What you should do
Hunt for the word "kernel" across the entries below, copying each line that holds it.

Data section
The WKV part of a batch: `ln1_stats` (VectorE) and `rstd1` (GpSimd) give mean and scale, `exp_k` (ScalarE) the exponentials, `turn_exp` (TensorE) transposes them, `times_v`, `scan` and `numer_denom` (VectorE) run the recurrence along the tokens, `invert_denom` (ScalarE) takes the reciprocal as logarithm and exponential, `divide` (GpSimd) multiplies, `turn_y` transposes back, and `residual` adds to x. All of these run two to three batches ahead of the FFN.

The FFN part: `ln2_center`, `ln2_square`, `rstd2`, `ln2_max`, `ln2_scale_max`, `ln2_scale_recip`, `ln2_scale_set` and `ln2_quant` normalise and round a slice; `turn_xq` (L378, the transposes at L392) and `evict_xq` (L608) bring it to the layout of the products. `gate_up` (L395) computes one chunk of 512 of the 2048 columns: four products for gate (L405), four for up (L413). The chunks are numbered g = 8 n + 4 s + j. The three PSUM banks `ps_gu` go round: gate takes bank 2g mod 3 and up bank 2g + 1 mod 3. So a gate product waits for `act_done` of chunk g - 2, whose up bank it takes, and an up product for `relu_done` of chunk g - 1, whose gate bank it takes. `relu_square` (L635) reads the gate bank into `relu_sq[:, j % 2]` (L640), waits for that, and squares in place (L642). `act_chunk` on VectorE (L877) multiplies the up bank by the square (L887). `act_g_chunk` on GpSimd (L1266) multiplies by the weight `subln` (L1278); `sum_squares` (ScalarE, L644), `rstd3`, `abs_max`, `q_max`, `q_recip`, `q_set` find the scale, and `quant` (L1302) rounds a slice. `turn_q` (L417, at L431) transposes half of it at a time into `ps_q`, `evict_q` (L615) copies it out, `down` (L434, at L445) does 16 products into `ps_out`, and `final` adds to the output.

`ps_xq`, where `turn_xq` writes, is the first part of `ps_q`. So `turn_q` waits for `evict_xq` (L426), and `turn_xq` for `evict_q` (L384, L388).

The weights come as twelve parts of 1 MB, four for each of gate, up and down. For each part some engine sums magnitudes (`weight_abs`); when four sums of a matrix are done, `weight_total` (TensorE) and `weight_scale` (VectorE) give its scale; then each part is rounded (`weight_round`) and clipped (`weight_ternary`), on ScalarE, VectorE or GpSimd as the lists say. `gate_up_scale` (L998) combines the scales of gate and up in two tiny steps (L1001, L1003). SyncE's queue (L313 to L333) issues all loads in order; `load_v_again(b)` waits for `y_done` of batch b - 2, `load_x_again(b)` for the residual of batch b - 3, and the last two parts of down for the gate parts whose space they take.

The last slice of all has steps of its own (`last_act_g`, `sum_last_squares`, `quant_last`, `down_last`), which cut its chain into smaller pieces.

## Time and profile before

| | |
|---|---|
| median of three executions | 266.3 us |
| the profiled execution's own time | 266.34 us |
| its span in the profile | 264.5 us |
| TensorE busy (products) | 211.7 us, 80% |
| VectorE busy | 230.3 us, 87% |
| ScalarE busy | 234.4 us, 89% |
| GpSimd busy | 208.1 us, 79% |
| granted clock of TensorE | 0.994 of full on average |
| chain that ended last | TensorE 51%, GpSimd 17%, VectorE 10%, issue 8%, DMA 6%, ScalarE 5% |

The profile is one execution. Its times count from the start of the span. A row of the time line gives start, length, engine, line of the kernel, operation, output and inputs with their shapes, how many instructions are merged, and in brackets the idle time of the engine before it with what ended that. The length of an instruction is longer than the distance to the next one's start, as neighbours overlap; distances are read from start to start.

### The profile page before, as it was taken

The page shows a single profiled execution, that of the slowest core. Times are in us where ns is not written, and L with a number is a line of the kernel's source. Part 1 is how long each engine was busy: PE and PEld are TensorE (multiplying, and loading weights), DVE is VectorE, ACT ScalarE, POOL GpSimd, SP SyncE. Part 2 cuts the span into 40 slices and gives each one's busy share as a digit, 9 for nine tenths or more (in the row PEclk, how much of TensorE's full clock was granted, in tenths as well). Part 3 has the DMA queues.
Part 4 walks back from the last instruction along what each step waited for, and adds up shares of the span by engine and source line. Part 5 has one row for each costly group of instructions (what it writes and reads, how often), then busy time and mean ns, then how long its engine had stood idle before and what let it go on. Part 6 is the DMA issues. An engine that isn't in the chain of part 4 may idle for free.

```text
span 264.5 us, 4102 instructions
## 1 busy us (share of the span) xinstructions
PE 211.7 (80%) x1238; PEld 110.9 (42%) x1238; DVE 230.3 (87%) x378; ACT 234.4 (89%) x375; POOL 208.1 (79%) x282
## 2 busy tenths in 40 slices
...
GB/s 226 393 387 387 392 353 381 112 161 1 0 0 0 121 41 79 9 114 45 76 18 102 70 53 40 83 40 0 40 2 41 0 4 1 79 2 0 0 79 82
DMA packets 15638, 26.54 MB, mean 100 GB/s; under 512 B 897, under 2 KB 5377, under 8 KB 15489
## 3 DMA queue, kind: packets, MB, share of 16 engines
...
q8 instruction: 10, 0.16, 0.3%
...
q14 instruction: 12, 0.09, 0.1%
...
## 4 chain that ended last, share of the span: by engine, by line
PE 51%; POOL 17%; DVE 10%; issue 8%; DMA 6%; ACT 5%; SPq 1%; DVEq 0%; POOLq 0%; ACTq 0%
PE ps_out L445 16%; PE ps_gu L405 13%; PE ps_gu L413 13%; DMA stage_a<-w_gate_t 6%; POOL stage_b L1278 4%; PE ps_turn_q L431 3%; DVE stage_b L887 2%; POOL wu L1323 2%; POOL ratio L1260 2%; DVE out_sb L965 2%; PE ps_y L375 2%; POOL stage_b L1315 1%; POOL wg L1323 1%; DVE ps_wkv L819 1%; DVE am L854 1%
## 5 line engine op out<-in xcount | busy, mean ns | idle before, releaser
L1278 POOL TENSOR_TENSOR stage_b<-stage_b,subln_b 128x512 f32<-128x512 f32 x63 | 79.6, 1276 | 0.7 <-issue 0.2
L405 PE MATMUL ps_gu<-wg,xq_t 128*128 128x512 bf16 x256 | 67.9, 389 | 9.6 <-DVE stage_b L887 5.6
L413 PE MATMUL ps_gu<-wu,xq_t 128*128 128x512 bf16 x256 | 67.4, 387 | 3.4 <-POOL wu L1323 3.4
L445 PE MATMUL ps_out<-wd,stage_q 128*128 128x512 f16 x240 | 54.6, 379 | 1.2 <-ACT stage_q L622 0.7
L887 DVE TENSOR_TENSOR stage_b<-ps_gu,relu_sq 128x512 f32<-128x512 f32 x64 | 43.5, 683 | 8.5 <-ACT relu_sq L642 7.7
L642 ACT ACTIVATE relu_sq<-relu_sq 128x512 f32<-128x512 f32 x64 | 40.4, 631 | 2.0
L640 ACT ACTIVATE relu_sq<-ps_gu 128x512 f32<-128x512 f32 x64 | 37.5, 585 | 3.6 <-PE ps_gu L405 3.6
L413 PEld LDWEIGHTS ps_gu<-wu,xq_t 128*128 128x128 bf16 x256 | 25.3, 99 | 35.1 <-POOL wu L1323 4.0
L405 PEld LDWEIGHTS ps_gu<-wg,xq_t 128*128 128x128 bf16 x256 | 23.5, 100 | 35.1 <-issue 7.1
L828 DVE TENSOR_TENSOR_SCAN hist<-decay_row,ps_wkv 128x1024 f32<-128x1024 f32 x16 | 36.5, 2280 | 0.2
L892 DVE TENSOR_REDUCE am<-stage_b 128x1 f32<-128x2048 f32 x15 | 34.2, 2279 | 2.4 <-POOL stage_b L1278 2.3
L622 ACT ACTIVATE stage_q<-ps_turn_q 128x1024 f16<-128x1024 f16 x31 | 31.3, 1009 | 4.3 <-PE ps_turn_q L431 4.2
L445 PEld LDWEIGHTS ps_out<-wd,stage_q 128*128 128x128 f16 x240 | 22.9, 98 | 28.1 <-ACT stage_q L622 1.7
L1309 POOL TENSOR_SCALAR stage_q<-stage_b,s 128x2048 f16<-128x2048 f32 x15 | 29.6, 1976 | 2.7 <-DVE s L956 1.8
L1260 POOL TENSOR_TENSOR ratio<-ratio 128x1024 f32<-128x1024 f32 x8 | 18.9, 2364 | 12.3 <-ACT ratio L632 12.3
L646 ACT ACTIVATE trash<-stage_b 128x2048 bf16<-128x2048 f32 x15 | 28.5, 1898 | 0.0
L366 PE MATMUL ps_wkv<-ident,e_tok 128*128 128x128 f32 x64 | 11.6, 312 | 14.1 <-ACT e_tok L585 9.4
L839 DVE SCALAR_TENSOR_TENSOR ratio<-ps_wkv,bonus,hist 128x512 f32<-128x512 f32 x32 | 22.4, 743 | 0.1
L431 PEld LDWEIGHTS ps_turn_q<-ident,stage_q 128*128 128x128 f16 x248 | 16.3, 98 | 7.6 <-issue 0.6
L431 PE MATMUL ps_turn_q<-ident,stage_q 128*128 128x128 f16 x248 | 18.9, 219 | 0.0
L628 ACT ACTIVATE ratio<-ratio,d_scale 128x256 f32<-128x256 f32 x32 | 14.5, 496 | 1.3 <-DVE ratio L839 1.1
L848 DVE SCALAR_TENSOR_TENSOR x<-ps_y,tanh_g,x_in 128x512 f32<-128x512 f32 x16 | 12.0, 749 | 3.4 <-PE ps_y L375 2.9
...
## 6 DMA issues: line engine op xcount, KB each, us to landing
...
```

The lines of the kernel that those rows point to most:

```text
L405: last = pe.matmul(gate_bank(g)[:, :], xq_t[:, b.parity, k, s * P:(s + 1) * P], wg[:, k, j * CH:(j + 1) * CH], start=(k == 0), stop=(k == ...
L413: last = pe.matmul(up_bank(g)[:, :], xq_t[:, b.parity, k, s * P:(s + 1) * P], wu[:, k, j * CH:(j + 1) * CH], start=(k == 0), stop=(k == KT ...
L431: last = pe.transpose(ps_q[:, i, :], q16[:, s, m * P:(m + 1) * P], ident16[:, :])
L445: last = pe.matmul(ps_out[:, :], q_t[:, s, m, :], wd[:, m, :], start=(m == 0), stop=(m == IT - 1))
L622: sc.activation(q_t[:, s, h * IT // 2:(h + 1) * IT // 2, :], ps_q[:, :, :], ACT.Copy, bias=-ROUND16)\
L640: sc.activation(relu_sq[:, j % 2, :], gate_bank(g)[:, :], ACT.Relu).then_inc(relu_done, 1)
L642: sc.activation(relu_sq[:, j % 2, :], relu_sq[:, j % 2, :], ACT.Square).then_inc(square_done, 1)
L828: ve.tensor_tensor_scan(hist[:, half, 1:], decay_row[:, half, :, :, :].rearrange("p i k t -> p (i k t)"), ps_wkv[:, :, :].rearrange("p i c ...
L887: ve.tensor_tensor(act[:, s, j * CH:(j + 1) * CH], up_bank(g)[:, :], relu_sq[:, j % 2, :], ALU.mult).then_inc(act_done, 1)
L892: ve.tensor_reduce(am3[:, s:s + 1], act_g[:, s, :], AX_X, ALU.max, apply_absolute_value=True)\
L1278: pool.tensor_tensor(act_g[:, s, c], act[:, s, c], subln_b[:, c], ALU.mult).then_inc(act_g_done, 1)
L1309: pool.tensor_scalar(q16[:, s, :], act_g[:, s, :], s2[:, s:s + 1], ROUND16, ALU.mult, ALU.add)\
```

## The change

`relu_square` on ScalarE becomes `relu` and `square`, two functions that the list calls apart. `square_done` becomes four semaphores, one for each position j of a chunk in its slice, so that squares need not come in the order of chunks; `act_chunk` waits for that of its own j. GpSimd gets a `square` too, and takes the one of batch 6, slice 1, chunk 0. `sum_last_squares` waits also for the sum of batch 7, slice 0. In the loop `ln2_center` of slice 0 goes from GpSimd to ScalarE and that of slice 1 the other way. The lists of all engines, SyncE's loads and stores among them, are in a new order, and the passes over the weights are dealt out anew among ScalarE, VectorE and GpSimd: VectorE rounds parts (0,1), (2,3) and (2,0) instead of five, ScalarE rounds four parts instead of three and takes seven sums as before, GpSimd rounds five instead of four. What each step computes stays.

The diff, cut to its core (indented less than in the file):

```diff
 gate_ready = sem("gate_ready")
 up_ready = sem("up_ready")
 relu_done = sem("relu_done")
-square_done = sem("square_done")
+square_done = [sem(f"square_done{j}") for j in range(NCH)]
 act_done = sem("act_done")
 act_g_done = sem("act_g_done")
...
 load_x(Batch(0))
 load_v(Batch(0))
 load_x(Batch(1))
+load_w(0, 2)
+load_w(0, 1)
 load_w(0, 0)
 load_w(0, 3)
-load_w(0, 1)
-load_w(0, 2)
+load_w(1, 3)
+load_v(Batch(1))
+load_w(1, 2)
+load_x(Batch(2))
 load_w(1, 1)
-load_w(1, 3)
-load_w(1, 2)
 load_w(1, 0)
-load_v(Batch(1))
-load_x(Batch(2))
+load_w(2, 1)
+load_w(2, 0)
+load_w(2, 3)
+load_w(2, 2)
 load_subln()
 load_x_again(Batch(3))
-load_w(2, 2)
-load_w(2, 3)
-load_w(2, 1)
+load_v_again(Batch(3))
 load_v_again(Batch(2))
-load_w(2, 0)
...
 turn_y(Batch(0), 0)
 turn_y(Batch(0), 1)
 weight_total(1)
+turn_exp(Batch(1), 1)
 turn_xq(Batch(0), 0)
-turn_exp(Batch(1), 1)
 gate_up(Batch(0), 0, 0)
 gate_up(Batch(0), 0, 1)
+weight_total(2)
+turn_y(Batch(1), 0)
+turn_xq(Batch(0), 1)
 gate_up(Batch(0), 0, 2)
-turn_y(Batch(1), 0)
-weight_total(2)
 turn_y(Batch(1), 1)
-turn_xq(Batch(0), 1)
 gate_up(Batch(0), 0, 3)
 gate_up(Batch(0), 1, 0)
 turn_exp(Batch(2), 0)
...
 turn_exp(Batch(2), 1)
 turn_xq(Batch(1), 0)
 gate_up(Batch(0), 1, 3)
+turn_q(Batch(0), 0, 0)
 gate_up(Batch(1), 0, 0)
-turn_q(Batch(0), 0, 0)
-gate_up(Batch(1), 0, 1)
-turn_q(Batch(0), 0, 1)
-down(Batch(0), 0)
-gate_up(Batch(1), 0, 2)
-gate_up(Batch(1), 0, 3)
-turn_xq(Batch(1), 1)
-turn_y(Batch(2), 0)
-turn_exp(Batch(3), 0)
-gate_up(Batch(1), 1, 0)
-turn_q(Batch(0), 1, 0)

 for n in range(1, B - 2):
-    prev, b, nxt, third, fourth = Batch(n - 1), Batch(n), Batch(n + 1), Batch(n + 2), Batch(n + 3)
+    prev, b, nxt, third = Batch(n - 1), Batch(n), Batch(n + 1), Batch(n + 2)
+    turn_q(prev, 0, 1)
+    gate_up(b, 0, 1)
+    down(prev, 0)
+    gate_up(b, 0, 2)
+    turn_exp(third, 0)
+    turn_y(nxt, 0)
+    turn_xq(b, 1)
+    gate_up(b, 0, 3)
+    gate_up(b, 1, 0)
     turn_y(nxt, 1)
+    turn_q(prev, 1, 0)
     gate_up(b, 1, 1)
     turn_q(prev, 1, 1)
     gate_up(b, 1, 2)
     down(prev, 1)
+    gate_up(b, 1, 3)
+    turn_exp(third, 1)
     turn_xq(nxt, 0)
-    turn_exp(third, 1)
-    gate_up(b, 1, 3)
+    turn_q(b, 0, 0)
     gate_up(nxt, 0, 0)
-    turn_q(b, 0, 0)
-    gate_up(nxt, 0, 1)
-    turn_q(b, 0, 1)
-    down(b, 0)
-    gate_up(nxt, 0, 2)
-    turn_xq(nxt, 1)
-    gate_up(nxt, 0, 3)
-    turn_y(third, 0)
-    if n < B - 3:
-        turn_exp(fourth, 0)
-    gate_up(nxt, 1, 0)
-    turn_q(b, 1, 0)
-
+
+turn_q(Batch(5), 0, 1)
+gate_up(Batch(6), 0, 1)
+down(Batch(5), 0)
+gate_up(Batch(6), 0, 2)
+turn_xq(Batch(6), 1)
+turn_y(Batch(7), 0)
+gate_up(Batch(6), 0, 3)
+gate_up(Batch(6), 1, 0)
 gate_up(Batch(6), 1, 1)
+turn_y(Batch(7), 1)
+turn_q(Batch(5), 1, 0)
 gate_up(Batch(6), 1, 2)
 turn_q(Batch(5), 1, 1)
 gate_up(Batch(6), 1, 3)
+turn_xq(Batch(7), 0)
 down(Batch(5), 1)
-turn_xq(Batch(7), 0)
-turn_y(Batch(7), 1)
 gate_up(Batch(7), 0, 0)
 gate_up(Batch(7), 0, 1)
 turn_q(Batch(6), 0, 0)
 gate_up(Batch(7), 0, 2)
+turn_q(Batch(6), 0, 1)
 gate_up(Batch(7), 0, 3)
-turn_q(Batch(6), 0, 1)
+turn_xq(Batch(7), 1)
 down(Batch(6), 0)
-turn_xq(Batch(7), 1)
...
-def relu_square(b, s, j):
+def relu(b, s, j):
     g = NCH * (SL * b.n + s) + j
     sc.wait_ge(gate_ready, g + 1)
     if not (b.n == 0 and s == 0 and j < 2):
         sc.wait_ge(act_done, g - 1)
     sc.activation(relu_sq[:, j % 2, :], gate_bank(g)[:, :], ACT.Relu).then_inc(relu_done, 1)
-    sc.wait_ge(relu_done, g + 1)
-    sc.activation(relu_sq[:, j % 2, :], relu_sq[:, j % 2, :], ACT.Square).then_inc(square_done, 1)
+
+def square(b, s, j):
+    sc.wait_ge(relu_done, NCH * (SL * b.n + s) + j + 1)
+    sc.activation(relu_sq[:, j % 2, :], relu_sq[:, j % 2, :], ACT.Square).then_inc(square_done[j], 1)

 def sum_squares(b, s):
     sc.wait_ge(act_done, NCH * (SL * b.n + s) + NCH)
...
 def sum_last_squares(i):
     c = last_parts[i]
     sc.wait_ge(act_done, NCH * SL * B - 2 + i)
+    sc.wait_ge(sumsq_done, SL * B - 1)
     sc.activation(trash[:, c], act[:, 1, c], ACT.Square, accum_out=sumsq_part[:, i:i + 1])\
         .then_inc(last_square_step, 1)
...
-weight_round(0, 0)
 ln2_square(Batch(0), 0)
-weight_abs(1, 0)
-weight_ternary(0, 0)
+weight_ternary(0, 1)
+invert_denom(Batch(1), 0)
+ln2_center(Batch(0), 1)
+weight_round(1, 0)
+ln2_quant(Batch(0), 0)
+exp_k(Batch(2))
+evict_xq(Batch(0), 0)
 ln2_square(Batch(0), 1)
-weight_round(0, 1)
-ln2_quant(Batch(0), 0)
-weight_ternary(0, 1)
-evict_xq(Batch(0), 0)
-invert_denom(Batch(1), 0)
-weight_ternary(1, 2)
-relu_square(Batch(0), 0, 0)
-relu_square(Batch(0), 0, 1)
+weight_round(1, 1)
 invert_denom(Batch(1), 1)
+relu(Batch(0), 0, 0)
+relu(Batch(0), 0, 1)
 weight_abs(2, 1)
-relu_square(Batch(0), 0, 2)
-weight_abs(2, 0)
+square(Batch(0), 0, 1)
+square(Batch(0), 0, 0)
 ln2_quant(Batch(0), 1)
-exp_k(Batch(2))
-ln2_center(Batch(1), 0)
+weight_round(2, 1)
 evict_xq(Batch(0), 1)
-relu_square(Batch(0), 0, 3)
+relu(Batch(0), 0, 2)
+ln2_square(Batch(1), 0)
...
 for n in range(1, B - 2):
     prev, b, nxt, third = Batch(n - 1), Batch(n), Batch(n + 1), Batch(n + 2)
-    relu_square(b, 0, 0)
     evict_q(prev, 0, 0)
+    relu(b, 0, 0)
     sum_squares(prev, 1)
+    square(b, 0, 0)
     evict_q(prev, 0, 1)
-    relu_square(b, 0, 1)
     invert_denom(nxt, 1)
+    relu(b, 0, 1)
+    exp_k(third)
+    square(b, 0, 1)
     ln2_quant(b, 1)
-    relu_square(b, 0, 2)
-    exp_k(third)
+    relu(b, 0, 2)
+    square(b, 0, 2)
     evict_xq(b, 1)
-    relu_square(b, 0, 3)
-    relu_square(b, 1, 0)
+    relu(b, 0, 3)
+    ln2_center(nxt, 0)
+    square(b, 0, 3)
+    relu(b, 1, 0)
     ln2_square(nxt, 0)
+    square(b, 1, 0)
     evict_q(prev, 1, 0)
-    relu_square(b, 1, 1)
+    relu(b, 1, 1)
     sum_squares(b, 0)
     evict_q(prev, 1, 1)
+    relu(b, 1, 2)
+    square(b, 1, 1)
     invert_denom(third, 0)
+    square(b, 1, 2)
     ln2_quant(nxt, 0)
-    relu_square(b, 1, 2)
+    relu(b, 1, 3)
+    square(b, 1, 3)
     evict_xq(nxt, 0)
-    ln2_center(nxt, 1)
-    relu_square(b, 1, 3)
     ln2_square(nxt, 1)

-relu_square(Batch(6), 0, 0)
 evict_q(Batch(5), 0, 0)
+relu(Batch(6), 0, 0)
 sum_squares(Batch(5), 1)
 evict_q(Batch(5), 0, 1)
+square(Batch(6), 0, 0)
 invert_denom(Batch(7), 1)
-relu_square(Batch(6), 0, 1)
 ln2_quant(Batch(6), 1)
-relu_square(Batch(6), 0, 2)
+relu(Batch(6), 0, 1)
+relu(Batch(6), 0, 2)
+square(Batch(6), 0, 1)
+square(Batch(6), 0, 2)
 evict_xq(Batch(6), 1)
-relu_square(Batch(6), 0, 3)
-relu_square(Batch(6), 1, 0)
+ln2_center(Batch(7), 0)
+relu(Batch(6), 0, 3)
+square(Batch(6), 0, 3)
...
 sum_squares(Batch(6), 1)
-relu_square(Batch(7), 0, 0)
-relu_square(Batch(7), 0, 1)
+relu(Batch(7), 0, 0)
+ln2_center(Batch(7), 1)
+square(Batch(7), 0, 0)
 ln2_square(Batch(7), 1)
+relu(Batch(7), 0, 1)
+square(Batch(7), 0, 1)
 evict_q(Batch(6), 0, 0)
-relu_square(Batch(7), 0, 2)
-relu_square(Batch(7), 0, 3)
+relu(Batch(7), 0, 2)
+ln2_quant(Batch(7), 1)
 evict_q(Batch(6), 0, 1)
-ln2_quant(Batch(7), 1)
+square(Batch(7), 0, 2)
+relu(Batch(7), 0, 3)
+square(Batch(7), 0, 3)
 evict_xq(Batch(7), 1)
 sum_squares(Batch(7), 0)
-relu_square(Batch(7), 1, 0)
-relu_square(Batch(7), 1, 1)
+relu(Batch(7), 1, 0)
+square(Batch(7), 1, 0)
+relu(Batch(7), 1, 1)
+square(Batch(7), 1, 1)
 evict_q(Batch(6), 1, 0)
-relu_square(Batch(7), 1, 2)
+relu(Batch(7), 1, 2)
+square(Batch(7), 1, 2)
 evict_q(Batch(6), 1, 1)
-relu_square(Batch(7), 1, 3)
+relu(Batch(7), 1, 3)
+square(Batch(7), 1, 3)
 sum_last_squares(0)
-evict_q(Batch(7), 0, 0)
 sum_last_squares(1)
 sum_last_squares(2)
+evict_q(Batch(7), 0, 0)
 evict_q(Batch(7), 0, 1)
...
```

Answer section
The profile is one execution. Its times count from the start of the span. A row of the time line gives start, length, engine, line of the kernel, operation, output and inputs with their shapes, how many instructions are merged, and in brackets the idle time of the engine before it with what ended that. The length of an instruction is longer than the distance to the next one's start, as neighbours overlap; distances are read from start to start.
The page shows a single profiled execution, that of the slowest core. Times are in us where ns is not written, and L with a number is a line of the kernel's source. Part 1 is how long each engine was busy: PE and PEld are TensorE (multiplying, and loading weights), DVE is VectorE, ACT ScalarE, POOL GpSimd, SP SyncE. Part 2 cuts the span into 40 slices and gives each one's busy share as a digit, 9 for nine tenths or more (in the row PEclk, how much of TensorE's full clock was granted, in tenths as well). Part 3 has the DMA queues.
The lines of the kernel that those rows point to most:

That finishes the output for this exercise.